> [EXERCISE DATA]
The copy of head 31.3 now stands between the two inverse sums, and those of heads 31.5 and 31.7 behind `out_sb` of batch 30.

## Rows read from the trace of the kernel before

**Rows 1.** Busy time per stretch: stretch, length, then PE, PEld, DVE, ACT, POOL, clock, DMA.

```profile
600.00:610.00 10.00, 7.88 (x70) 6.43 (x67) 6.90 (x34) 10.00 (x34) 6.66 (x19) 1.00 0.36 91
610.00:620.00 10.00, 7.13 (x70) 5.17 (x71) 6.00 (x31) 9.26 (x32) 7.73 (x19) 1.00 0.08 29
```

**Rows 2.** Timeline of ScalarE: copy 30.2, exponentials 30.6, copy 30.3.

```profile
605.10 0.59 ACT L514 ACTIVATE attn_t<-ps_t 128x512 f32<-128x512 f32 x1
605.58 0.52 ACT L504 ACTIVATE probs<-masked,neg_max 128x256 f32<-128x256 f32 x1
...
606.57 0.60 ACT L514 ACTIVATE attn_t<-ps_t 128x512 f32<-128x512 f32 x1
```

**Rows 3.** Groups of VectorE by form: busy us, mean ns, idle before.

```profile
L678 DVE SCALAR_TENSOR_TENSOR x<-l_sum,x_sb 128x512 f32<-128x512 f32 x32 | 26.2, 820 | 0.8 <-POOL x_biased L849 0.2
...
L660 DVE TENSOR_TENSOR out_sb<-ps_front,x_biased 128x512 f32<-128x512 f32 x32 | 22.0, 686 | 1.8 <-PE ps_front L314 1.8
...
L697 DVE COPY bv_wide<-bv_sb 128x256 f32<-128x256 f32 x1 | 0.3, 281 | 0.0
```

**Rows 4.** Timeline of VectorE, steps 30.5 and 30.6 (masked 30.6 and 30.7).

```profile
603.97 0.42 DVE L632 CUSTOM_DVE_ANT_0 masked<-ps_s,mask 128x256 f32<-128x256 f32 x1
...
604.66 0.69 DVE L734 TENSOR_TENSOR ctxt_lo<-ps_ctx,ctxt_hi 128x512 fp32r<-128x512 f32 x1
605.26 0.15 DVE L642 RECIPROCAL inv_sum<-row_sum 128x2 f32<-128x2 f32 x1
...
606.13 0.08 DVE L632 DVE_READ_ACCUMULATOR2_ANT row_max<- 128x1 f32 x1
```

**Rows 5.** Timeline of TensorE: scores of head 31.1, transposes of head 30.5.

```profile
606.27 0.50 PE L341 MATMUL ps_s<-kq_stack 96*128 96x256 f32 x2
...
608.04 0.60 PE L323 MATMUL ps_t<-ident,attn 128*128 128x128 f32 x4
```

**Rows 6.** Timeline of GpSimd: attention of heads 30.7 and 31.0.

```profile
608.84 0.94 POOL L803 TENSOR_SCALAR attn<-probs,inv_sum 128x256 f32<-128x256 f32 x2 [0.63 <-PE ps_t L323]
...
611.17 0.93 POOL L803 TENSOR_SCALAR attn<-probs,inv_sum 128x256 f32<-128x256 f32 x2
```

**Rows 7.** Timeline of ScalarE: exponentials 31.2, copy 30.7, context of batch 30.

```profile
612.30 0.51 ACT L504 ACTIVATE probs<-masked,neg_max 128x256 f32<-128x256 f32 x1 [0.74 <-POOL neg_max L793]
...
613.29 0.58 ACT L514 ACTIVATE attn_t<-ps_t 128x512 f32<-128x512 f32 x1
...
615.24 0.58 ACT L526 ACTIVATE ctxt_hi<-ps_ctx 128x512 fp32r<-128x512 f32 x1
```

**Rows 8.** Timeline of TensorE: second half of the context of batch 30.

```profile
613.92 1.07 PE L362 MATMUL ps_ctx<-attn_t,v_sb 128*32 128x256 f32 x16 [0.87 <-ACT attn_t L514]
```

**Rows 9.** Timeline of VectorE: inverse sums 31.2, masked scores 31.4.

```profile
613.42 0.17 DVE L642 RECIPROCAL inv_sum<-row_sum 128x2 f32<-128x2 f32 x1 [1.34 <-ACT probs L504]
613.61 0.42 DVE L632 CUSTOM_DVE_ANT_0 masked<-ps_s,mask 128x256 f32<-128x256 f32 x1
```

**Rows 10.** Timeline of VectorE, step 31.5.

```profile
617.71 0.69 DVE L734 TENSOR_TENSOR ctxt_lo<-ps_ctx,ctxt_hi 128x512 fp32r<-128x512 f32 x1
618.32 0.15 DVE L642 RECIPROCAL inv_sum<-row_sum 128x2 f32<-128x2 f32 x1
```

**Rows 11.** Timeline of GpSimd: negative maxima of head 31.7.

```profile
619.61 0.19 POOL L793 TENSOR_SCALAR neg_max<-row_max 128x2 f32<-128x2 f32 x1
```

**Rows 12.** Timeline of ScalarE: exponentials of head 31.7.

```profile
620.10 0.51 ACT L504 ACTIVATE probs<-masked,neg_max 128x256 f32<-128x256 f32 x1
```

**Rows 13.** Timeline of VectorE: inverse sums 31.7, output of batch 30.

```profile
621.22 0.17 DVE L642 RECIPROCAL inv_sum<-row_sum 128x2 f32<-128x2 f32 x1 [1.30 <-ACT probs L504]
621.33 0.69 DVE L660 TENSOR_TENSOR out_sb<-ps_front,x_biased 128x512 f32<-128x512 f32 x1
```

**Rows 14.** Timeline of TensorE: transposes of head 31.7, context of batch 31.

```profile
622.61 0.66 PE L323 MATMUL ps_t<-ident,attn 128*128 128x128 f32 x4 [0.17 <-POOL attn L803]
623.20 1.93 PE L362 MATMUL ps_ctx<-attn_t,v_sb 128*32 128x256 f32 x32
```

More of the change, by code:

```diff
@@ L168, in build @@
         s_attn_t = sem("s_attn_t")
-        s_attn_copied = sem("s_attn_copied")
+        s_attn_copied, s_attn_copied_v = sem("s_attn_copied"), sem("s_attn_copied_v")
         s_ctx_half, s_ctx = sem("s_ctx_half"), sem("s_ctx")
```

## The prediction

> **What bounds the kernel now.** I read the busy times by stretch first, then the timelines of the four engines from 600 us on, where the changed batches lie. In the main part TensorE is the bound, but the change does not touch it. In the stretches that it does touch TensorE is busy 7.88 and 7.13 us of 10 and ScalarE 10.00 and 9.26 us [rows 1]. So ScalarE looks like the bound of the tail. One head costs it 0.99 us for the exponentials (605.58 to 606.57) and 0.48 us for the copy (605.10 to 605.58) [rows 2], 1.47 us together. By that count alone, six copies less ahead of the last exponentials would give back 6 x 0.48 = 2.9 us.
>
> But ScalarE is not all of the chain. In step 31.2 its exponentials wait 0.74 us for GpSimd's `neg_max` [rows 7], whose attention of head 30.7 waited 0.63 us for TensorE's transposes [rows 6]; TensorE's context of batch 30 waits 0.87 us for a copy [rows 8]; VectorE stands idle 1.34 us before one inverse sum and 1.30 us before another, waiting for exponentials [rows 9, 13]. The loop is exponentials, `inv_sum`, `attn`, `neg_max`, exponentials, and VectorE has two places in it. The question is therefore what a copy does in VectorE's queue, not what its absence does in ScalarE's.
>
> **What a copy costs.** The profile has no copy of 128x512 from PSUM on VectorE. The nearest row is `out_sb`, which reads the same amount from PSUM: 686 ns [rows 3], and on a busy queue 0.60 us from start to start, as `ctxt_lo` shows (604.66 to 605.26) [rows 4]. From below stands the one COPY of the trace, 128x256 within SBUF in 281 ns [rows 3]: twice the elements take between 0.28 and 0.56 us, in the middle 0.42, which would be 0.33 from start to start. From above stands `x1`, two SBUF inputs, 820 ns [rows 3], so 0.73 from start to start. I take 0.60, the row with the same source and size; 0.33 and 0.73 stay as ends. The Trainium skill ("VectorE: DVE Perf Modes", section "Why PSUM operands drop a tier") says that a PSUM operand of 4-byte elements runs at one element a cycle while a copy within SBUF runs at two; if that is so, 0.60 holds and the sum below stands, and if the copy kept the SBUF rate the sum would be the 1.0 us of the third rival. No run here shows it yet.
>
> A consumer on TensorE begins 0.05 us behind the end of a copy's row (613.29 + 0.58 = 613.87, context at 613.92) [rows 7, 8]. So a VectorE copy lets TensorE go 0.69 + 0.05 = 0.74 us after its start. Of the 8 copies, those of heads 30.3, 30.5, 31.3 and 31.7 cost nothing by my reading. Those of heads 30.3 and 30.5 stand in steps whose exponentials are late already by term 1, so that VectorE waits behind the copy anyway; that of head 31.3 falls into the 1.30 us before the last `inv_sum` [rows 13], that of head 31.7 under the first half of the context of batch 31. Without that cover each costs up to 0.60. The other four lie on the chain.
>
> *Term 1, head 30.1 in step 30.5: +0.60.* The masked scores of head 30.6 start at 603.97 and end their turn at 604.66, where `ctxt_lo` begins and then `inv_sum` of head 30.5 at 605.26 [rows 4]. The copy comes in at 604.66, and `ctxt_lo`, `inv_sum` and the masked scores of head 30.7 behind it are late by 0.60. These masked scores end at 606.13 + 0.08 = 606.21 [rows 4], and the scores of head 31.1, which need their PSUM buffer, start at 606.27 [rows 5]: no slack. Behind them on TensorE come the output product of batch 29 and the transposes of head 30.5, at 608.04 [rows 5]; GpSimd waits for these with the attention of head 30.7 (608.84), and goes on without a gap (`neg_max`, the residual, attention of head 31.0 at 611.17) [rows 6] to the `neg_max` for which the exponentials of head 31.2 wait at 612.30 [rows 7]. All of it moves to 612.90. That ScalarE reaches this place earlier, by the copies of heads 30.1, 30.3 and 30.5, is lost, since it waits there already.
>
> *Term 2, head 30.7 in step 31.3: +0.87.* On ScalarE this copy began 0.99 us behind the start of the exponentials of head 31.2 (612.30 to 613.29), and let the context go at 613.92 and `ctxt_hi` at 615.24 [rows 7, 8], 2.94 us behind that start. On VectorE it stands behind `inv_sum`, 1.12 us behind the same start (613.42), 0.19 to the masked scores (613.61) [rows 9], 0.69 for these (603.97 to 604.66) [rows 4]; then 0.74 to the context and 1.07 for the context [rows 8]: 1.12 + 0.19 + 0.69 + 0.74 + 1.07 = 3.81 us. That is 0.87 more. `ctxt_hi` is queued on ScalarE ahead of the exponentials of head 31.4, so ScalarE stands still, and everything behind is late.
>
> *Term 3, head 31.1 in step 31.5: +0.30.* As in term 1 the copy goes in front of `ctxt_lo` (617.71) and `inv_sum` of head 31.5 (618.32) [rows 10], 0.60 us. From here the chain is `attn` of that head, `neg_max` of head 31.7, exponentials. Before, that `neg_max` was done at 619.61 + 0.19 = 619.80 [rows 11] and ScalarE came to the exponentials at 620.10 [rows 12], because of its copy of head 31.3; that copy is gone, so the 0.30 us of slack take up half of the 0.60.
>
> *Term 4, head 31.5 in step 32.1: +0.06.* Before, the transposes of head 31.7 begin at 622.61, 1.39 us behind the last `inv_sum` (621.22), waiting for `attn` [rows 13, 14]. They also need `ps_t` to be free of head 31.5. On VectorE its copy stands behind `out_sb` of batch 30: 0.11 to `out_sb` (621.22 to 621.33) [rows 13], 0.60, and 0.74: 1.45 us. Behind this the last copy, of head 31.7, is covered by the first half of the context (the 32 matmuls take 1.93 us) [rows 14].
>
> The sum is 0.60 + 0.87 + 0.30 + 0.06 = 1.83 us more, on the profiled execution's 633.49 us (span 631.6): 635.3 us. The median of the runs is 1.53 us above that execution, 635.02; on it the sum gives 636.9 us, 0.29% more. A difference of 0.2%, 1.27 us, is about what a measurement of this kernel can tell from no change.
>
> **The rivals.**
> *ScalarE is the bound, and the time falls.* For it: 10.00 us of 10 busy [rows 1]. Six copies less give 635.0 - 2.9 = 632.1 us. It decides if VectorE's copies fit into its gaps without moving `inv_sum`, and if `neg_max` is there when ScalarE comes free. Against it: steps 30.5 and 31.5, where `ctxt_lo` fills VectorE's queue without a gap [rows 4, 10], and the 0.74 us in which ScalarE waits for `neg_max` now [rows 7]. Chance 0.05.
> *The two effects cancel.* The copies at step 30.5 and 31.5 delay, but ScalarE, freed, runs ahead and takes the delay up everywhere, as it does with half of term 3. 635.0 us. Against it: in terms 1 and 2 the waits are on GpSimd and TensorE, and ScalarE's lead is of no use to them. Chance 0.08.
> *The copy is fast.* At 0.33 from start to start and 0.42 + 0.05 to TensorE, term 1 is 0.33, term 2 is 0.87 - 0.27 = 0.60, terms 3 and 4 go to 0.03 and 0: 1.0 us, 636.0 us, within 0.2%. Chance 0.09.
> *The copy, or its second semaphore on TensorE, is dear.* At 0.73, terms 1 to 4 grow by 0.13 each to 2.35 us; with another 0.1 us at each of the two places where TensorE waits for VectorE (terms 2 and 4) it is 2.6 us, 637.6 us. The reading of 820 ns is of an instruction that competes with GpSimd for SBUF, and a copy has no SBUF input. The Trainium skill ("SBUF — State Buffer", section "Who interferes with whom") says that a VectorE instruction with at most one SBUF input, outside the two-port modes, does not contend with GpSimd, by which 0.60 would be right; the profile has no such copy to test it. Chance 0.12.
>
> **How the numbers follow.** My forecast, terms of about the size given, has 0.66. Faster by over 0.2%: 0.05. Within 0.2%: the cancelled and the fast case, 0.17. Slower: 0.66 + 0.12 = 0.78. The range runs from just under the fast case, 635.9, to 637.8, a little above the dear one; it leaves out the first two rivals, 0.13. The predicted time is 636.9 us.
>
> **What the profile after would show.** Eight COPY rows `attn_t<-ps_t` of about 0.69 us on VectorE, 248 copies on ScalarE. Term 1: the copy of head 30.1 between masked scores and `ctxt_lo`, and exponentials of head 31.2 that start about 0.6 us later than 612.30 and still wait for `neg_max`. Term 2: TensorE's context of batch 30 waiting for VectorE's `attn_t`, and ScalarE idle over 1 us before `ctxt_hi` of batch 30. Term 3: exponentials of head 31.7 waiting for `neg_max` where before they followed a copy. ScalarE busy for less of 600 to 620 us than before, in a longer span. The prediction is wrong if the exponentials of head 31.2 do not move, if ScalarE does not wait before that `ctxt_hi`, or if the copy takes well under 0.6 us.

> [WHAT TO PRODUCE] Count the lines of the entries above that contain the word "Against" and give only the number.

> [REPLY TO THE EXERCISE] 2